**What to work on**
Retrieve every line of the data holding the word "tenths".

**Entries provided**

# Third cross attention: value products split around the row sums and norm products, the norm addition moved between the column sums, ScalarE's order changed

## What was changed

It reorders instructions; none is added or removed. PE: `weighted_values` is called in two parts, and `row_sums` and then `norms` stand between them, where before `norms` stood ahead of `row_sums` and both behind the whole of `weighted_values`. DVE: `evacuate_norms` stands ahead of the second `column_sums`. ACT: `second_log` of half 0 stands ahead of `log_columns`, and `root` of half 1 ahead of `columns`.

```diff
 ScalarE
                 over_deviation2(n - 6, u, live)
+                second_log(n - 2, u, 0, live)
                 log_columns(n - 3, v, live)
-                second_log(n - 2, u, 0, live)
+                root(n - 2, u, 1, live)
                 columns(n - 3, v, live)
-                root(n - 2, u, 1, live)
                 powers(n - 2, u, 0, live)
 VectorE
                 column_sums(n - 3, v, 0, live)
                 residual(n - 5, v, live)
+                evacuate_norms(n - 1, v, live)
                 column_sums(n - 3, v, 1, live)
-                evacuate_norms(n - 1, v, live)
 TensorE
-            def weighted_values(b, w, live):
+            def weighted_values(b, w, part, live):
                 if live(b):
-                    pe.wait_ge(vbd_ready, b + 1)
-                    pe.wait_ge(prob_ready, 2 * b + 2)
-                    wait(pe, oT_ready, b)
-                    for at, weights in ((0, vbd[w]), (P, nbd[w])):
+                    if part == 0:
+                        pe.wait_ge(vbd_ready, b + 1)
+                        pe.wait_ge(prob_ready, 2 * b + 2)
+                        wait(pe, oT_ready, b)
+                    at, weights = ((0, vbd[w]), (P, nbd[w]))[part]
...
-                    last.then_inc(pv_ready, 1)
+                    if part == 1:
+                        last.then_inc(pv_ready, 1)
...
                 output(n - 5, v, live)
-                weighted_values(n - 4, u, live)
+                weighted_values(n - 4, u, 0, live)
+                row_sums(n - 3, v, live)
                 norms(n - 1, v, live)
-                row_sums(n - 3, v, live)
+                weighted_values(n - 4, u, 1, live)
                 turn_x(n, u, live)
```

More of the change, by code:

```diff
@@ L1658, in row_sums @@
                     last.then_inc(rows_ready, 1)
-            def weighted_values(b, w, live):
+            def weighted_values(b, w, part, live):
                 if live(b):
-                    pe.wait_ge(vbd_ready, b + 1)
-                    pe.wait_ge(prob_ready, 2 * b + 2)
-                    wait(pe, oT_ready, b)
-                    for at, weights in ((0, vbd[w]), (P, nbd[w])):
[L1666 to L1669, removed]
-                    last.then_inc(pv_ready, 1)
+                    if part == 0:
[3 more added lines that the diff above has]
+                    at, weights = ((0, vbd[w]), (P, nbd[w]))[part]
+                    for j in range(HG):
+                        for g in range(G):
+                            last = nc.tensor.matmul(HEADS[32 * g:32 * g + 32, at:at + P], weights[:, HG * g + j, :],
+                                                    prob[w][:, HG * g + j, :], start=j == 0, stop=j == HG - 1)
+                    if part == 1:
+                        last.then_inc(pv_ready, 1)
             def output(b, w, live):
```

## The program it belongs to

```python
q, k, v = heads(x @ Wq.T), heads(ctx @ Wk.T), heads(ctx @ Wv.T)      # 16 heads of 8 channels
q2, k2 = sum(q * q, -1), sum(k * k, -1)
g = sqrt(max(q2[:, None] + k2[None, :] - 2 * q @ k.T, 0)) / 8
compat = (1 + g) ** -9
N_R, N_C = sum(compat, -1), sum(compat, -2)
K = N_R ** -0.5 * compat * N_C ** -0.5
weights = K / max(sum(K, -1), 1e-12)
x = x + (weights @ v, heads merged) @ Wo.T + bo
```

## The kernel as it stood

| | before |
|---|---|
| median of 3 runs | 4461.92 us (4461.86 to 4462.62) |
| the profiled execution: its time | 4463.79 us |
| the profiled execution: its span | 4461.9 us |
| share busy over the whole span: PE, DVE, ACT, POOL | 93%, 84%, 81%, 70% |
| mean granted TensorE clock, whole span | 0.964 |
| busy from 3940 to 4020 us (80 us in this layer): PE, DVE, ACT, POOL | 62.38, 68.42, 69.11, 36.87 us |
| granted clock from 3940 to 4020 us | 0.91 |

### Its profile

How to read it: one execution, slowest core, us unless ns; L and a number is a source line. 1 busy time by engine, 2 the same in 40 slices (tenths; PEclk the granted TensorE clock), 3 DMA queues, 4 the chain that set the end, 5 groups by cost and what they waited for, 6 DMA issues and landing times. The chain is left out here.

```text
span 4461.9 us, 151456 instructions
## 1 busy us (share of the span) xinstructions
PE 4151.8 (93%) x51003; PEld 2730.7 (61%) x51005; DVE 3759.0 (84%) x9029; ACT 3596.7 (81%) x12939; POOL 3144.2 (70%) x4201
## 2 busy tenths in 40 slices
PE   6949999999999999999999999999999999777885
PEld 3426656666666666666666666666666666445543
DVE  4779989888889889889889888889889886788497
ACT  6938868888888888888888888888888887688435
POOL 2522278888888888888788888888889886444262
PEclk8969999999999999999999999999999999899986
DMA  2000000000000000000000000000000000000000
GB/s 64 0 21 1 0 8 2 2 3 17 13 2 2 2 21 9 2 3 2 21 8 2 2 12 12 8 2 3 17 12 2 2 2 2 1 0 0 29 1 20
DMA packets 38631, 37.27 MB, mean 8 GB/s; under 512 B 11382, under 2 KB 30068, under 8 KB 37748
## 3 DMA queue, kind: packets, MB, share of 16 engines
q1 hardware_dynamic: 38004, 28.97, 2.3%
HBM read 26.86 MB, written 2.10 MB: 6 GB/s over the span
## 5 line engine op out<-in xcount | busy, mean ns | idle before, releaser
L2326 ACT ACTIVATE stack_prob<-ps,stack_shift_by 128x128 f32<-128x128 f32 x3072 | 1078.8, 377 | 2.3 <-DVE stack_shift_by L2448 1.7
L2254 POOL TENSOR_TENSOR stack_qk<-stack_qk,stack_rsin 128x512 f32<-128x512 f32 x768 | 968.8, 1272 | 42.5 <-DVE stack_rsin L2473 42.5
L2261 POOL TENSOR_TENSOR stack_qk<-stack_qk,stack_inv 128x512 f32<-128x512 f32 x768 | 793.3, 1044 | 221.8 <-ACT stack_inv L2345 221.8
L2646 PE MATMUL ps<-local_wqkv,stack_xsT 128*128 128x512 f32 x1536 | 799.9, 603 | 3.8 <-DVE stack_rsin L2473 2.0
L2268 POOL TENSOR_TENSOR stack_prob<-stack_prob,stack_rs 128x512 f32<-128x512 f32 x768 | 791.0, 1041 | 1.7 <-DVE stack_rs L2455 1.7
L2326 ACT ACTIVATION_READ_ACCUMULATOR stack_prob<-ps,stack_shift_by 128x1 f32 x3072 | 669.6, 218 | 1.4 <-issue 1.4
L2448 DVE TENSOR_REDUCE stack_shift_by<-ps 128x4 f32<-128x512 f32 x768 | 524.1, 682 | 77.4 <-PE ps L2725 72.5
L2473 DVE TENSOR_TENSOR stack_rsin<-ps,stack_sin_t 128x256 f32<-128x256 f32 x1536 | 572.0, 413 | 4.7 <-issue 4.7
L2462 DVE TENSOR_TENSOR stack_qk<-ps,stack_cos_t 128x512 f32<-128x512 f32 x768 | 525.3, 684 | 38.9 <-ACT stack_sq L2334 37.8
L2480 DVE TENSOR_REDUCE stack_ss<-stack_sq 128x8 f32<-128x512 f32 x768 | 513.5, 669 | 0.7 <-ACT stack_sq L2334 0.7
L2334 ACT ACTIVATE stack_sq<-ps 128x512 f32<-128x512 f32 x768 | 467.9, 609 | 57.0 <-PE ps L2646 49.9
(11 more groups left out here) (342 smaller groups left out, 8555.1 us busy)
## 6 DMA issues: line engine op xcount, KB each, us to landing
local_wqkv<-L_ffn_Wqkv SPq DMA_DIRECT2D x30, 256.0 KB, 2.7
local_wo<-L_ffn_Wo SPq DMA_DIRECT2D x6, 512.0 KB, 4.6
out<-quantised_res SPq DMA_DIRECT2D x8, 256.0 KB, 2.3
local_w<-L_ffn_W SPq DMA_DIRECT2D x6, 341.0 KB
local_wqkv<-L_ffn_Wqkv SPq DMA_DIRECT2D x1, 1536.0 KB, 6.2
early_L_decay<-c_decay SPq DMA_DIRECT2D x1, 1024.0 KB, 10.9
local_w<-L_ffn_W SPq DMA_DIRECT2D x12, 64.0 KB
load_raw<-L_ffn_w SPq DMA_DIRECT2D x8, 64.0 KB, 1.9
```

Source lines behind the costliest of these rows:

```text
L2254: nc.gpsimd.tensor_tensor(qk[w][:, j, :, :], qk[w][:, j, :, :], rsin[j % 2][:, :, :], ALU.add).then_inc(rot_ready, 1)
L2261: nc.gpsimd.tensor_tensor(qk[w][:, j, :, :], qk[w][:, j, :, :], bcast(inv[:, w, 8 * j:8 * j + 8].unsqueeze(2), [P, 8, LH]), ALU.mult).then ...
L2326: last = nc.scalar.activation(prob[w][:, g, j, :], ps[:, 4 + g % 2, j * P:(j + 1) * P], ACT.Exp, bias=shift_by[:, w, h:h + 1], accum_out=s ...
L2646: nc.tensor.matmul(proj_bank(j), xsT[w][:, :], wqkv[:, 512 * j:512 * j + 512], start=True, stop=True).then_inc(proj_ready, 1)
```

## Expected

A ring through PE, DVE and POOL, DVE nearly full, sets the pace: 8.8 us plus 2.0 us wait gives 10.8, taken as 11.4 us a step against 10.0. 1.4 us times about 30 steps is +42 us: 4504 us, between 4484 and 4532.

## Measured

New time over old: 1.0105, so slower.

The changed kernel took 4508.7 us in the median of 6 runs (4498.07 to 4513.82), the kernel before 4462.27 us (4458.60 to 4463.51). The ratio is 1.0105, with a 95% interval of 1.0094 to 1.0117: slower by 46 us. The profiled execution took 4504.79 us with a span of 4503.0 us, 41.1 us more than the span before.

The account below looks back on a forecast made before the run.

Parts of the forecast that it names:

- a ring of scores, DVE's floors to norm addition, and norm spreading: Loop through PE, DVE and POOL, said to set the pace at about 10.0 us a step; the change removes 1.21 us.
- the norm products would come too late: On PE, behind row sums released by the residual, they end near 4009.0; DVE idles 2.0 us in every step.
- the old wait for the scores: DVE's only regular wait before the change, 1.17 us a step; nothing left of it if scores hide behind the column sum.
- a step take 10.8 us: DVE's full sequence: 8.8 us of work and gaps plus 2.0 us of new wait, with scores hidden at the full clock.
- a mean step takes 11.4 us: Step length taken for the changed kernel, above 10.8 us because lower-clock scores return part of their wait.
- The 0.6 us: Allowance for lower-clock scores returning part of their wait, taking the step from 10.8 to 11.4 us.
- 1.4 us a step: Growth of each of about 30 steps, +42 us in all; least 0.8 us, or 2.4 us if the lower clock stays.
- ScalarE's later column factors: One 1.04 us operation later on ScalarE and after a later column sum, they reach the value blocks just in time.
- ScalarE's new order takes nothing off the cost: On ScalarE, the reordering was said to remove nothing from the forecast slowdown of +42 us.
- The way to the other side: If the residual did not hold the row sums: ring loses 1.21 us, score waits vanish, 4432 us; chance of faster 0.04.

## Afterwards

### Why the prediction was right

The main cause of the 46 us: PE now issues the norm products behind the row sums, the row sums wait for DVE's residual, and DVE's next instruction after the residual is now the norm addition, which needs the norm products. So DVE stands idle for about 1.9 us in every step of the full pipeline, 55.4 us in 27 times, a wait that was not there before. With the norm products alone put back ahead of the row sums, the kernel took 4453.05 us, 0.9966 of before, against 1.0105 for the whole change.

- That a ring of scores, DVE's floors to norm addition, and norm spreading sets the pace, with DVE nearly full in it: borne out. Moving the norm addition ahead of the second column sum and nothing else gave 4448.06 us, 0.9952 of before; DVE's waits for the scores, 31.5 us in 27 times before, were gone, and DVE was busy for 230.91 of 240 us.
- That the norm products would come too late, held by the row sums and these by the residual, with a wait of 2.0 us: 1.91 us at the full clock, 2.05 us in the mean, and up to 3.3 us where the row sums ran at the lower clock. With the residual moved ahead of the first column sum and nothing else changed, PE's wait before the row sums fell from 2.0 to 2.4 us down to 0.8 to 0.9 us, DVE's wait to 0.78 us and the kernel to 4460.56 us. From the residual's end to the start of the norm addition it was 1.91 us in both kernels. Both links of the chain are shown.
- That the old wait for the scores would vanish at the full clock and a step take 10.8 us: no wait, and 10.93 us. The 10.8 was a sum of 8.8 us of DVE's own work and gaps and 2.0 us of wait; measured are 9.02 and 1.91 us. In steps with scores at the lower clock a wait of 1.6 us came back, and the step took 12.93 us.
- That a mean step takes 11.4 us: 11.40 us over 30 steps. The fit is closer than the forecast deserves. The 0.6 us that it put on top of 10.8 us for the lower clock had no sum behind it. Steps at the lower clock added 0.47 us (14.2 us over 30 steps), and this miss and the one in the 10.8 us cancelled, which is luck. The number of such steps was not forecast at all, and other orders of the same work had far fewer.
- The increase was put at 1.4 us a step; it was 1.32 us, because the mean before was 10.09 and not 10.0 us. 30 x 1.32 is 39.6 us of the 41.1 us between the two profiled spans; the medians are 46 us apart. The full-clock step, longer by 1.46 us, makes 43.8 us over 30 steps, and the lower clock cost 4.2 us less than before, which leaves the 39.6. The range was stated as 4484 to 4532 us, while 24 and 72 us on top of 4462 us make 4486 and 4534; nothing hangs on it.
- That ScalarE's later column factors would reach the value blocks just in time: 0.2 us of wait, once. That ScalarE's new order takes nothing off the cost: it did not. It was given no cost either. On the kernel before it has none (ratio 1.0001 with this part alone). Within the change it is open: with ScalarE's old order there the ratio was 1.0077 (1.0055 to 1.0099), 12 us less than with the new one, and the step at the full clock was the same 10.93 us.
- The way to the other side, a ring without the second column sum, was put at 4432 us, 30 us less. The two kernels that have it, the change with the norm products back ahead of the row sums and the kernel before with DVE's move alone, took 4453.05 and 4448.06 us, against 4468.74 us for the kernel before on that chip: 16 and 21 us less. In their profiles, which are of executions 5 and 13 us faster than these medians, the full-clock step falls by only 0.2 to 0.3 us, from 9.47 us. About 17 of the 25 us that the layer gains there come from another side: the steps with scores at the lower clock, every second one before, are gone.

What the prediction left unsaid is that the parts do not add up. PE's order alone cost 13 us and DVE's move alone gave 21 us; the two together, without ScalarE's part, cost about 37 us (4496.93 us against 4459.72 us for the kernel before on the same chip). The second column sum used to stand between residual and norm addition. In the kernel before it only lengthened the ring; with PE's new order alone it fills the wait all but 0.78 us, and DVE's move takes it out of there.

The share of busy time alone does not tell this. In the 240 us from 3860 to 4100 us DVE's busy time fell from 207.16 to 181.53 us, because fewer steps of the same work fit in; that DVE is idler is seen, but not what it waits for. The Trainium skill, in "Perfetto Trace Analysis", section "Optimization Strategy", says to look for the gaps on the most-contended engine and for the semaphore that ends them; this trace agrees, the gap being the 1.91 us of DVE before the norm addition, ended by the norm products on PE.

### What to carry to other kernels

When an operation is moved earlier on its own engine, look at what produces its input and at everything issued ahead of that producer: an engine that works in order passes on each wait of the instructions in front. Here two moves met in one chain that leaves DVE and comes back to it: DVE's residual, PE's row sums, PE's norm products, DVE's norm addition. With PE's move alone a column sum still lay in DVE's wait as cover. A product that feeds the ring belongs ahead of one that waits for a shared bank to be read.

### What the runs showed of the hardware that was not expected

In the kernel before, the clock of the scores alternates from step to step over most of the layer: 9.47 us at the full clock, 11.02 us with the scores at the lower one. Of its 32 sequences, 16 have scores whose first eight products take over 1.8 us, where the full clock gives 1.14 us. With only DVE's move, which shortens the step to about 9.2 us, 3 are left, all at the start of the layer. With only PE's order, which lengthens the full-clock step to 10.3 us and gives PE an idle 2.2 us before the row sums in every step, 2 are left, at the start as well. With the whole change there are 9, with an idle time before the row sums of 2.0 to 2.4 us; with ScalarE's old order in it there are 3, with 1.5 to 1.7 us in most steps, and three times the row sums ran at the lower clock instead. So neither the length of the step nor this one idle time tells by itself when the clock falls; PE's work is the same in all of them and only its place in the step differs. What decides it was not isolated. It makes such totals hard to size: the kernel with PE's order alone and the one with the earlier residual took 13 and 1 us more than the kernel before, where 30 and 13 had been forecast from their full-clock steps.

**Answer for the task**
How to read it: one execution, slowest core, us unless ns; L and a number is a source line. 1 busy time by engine, 2 the same in 40 slices (tenths; PEclk the granted TensorE clock), 3 DMA queues, 4 the chain that set the end, 5 groups by cost and what they waited for, 6 DMA issues and landing times. The chain is left out here.
## 2 busy tenths in 40 slices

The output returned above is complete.